UNE EDITION DEDIEE AUX LEGENDES
Après deux ans de silence forcé, de distanciation, musiciens et amateurs de spectacles vivants vont se retrouver. Des retrouvailles pas si évidentes, contrairement aux apparences, tant les nouvelles générations sont éloignées – par les nouvelles technologies et le formatage de la production culturelle dont elles facilitent la diffusion -, des expressions les plus libres, les plus riches, parce qu’ancrées dans le creuset des traditions.
Quand beaucoup de festivals jouent la facilité (à voir sur la distance), Jazz à Juan garde le cap, avec une fidélité à son histoire et aux grandes figures du jazz, du blues et des musiques du monde, à souligner.
PAR ROMAIN GROSMAN
Clairement, le temps passe. Ce n’est pas leur faire offense que de signaler l’âge d’Herbie Hancock (82 ans), de George Benson (79 ans), Charles Lloyd (84 ans), ou Gilberto Gil (80 ans), Van Morrison (76 ans). Tous ceux qui ont pu voir Sonny Rollins, Wayne Shorter, Ahmad Jamal ou même les regrettés James Brown, Ray Charles, lors de leurs dernières tournées, savent combien l’expérience et la densité de ces artistes surpassent la mesure de la performance pure. Profiter de leur immense talent, mesurer leur empreinte dans le jazz, l’improvisation, la musique populaire brésilienne ou le blues constitue encore et toujours une opportunité de s’enrichir et de se ressourcer à ne pas manquer.
Mais Jazz à Juan alterne mémoire et actualité avec la présence de Cecile McLorin Salvant (le 6), incontestable révélation du jazz vocal, originale, exigeante, ne cédant rien à son désir de curiosité, d’expérimentation, tant dans le choix de son répertoire que dans son style d’une fraicheur chaque fois renouvelée. Le collectif Snarky Puppy brasse jazz, funk, dans une fusion surtout convaincante en live. Tout comme les rythmes afro-cubains revisités par le pianiste Roberto Fonseca (9 juillet).
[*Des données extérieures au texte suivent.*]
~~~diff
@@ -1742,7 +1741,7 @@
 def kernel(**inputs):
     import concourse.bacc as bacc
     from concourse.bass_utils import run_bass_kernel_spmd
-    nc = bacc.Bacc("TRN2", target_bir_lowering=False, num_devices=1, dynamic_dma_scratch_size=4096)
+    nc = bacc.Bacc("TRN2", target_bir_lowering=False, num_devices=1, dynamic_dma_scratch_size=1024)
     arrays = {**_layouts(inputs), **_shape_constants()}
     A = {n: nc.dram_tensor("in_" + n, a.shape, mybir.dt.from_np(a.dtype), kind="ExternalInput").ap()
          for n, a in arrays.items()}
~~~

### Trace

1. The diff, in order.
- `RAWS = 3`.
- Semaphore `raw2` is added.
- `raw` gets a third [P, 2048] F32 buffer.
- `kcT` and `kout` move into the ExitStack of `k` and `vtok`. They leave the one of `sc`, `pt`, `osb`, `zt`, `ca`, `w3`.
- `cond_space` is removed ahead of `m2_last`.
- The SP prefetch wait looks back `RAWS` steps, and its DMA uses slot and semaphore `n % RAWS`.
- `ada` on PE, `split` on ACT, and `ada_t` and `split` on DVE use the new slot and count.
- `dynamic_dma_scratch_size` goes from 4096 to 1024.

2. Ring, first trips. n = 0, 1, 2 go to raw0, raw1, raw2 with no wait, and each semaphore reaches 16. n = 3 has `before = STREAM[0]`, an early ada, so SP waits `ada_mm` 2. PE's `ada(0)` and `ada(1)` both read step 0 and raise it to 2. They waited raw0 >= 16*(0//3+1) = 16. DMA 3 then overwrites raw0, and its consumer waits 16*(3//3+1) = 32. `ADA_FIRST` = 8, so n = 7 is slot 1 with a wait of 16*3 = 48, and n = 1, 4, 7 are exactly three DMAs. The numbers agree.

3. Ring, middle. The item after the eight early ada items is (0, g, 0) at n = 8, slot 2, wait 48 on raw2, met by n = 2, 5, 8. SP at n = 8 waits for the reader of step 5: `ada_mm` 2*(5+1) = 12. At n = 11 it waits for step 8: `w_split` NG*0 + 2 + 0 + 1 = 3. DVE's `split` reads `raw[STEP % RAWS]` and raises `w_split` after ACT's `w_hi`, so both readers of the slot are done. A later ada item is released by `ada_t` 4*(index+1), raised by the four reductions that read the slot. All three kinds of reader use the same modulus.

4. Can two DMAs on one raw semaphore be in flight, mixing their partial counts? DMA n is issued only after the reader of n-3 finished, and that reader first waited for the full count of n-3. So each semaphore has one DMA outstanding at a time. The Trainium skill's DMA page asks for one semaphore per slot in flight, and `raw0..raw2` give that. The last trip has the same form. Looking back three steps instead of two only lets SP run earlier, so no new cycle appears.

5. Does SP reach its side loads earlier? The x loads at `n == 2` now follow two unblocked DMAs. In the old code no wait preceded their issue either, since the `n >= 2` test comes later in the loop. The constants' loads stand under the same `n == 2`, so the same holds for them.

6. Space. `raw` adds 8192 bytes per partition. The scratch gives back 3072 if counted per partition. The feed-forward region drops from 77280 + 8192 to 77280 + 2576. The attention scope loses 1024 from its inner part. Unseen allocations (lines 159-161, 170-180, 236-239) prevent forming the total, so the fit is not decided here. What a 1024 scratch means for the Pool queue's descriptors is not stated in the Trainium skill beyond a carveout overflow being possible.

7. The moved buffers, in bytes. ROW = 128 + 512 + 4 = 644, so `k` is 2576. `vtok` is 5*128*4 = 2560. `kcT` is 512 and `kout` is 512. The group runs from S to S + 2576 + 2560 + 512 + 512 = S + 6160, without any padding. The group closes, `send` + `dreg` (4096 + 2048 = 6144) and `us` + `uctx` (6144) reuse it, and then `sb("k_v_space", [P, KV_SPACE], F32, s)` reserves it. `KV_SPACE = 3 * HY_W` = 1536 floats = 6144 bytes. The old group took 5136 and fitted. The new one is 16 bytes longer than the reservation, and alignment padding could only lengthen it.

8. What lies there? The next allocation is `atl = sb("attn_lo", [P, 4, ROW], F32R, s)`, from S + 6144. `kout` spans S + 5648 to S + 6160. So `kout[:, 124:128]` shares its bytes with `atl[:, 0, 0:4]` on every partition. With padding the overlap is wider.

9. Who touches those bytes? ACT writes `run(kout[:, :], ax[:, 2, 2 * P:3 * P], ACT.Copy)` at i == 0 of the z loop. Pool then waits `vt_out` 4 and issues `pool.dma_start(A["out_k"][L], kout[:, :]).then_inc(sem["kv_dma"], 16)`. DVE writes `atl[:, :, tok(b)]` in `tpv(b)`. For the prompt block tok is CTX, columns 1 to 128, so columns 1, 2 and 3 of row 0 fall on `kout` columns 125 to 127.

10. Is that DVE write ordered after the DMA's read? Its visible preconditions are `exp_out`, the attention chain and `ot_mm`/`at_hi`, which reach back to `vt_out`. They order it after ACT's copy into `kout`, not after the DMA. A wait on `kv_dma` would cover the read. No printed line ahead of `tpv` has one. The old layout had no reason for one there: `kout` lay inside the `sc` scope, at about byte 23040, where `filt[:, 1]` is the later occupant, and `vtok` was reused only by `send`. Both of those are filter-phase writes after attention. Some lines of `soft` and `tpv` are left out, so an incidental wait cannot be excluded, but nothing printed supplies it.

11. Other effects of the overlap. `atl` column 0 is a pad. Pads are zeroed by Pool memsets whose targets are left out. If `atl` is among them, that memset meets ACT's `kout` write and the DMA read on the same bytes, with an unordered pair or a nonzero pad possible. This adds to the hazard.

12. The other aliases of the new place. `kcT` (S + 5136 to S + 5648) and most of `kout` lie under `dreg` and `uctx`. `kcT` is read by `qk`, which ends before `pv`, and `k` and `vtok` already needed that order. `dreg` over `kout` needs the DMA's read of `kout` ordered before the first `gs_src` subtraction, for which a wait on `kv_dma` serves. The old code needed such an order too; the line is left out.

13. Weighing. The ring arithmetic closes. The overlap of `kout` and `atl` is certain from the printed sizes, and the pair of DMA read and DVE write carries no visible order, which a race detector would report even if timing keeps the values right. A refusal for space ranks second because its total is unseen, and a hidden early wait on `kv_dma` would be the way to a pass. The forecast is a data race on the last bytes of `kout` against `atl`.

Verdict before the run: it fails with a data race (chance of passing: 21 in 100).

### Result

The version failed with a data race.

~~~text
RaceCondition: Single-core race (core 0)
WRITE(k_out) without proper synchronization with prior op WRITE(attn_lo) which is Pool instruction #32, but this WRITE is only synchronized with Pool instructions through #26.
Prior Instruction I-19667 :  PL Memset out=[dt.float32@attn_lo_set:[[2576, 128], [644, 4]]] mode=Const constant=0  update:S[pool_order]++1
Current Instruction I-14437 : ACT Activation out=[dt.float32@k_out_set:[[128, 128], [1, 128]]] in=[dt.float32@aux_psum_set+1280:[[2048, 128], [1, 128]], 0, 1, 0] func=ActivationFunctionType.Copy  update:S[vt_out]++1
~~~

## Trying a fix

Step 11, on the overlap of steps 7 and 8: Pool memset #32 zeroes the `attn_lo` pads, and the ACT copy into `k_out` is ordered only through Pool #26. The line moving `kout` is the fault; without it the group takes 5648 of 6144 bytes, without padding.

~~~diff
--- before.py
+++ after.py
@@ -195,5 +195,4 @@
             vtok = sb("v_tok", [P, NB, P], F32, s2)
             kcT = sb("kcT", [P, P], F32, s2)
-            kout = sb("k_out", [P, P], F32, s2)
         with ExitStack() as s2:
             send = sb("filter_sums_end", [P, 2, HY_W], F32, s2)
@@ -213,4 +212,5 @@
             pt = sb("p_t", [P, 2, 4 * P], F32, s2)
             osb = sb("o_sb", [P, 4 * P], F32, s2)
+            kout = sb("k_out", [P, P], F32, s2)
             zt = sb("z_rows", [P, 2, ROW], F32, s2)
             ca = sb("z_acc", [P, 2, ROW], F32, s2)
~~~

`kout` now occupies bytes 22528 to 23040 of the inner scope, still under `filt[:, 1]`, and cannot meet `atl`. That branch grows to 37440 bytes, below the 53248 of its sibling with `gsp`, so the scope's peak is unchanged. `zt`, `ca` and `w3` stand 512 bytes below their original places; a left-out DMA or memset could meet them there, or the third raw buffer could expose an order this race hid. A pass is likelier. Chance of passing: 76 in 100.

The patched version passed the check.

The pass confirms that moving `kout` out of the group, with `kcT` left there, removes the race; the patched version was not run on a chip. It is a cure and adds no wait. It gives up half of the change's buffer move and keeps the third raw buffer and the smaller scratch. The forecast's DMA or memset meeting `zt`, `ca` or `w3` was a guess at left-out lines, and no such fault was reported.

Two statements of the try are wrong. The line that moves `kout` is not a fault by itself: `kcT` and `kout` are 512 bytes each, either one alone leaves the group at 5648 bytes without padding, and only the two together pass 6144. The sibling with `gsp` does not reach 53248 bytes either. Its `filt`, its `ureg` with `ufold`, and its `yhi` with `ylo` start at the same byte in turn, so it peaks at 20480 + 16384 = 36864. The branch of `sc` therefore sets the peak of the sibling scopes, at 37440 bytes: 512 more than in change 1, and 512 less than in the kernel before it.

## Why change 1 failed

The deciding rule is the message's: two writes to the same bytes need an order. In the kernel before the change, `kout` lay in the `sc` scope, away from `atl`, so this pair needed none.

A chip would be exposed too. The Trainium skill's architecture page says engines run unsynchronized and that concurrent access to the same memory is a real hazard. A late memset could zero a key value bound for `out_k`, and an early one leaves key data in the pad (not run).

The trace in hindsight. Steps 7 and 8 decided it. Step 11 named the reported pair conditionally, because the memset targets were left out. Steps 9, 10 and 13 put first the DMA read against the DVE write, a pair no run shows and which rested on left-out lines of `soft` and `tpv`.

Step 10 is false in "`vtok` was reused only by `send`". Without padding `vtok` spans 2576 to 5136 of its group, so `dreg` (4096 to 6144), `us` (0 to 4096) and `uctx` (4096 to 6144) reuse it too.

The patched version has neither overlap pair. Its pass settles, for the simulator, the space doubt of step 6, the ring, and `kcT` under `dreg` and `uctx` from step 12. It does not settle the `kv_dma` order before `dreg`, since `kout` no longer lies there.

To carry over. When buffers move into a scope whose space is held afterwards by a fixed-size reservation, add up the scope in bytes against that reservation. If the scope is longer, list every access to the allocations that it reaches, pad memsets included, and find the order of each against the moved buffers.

Trombone Shorty (11 juillet) perpétue lui l’énergie des brass bands de La Nouvelle-Orleans avec une pointe de funk et de rock hautement énergétique.
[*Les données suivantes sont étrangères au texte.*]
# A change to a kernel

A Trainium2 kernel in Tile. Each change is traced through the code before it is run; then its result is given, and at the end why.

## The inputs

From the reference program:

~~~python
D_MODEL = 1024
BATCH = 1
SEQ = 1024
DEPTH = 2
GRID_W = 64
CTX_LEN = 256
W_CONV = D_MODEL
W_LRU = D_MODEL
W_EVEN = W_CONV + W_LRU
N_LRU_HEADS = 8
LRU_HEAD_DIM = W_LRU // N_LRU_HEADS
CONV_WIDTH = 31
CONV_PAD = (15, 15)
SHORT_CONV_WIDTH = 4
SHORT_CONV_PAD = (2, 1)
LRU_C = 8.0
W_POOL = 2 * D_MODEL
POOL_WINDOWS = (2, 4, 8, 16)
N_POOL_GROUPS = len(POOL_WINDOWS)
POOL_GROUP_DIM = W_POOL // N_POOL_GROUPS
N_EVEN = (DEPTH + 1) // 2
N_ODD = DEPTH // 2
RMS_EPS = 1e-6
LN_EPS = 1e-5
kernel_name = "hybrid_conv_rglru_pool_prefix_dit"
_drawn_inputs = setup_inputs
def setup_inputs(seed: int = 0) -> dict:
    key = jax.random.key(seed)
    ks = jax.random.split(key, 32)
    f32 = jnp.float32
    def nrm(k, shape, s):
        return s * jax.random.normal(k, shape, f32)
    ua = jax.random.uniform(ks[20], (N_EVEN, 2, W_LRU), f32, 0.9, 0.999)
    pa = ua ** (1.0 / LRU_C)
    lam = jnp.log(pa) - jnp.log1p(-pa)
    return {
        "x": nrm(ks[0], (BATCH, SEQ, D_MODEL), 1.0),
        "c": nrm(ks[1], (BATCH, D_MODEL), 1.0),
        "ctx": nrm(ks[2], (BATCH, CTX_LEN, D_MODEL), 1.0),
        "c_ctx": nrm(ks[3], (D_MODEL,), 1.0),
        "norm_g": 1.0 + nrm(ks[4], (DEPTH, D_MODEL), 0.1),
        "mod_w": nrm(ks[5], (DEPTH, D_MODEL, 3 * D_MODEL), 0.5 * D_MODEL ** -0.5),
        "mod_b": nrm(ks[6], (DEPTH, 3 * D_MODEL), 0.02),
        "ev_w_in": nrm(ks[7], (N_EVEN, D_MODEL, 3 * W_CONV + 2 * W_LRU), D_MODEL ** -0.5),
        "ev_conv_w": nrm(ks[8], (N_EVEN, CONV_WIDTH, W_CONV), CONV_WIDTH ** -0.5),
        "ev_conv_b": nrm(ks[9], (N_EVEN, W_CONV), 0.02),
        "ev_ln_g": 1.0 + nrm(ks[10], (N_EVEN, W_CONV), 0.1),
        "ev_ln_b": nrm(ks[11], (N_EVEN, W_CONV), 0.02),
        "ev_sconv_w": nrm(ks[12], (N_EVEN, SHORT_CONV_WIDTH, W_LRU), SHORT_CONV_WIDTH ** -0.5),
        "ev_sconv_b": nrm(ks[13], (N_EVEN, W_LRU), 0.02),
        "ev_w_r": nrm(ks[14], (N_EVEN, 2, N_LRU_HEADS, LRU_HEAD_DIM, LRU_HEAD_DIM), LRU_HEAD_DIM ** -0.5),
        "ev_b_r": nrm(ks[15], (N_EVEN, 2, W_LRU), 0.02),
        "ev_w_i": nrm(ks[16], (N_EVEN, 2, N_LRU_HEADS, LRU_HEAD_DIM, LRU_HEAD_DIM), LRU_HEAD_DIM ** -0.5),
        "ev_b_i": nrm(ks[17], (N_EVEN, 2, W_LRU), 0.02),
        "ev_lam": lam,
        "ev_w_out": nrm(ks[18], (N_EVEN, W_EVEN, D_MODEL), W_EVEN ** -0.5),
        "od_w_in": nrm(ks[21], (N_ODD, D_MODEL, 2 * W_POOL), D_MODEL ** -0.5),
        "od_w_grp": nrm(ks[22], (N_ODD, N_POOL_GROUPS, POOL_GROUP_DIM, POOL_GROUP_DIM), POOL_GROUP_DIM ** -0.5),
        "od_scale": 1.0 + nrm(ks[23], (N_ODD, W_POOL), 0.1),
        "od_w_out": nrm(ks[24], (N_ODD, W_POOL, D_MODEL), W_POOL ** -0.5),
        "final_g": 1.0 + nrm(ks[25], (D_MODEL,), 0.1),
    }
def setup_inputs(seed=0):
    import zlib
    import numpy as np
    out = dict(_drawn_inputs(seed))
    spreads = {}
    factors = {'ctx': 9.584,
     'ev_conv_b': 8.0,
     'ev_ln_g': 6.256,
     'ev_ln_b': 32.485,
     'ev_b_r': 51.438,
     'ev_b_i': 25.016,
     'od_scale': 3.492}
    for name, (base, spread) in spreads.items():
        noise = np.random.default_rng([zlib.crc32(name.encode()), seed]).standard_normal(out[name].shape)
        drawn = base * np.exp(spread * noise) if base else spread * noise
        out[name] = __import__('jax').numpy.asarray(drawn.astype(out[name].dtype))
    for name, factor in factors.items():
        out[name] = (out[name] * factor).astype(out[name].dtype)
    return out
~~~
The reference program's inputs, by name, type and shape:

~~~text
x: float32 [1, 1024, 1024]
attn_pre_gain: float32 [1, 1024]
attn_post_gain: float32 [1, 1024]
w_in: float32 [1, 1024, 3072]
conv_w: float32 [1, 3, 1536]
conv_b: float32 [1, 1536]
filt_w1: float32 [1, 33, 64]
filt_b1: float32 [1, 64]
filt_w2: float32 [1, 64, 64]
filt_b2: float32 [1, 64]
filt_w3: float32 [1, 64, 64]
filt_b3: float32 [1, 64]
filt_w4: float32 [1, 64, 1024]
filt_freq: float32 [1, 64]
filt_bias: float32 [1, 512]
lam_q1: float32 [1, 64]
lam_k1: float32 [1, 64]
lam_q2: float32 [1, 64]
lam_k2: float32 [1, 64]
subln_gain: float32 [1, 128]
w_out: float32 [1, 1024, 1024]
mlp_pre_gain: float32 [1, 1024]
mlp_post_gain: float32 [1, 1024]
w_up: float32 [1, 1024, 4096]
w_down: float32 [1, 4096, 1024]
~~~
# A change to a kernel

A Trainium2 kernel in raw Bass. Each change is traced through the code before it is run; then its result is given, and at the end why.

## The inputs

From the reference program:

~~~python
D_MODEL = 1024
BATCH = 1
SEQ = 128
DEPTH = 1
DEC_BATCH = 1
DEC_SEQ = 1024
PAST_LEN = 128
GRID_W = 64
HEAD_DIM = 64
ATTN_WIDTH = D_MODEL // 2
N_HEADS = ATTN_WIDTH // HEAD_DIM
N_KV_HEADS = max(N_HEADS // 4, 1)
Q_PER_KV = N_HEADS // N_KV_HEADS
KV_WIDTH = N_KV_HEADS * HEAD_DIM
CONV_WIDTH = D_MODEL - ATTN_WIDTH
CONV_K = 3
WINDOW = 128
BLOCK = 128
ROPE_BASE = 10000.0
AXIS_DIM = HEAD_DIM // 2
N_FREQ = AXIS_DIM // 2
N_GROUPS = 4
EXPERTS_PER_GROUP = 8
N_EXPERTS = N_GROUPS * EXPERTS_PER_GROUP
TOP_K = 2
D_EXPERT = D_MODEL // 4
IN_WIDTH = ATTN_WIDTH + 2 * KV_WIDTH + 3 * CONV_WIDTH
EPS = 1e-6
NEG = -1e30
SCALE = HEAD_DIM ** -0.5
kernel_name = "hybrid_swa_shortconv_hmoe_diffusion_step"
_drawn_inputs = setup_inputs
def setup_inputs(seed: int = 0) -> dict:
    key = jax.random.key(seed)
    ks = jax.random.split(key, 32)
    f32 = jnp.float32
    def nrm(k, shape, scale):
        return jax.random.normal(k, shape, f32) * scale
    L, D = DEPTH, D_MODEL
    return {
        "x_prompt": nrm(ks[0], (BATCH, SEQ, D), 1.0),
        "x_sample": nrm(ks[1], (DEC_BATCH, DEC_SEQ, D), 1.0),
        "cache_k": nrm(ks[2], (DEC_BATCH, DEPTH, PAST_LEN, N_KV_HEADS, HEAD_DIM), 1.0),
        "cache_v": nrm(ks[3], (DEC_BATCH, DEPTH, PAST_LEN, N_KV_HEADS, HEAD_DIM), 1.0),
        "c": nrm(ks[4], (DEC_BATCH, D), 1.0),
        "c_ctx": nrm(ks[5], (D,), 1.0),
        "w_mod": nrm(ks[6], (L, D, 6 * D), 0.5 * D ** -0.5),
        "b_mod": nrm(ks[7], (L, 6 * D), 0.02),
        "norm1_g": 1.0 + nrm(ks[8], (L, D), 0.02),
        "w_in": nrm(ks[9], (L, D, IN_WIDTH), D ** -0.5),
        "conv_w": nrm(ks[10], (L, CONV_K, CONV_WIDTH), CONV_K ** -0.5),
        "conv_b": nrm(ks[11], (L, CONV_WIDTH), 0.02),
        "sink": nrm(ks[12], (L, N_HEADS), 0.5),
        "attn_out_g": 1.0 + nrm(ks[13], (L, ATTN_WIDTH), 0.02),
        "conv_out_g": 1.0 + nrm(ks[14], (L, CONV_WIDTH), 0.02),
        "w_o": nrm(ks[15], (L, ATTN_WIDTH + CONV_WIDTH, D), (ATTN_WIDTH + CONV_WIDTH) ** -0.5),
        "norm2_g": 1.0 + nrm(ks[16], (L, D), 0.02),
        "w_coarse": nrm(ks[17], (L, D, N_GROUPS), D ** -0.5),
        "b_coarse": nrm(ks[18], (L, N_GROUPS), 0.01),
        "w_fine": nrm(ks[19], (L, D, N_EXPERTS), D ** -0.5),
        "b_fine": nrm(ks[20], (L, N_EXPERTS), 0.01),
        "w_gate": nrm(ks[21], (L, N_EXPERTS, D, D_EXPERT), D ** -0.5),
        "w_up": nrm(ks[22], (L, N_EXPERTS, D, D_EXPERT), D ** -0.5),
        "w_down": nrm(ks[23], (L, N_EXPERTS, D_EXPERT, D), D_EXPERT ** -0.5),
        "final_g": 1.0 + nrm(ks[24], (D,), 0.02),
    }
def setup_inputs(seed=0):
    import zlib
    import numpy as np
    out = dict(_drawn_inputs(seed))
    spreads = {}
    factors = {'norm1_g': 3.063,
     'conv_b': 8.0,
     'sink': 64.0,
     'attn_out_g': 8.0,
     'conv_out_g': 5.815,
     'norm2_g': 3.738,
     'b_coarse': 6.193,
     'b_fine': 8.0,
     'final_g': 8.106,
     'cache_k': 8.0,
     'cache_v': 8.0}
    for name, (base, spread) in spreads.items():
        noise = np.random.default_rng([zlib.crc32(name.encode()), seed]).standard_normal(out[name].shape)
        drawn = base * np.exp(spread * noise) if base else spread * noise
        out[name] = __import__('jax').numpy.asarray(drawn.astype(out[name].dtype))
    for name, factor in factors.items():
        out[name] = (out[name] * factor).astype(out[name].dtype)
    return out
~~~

Dans un programme décidemment qualitatif, on suivra plus particulièrement les prestations de John Legend (10 juillet), remarquable chanteur et compositeur, aux racines gospel perceptibles même dans un style devenu plus mainstream, et surtout la réunion au sommet de Chucho Valdes et de Paquito D’Rivera (12 juillet) qui officièrent il y a près d’un demi-siècle au sein d’Irakere, formation mythique du patrimoine afro-cubain.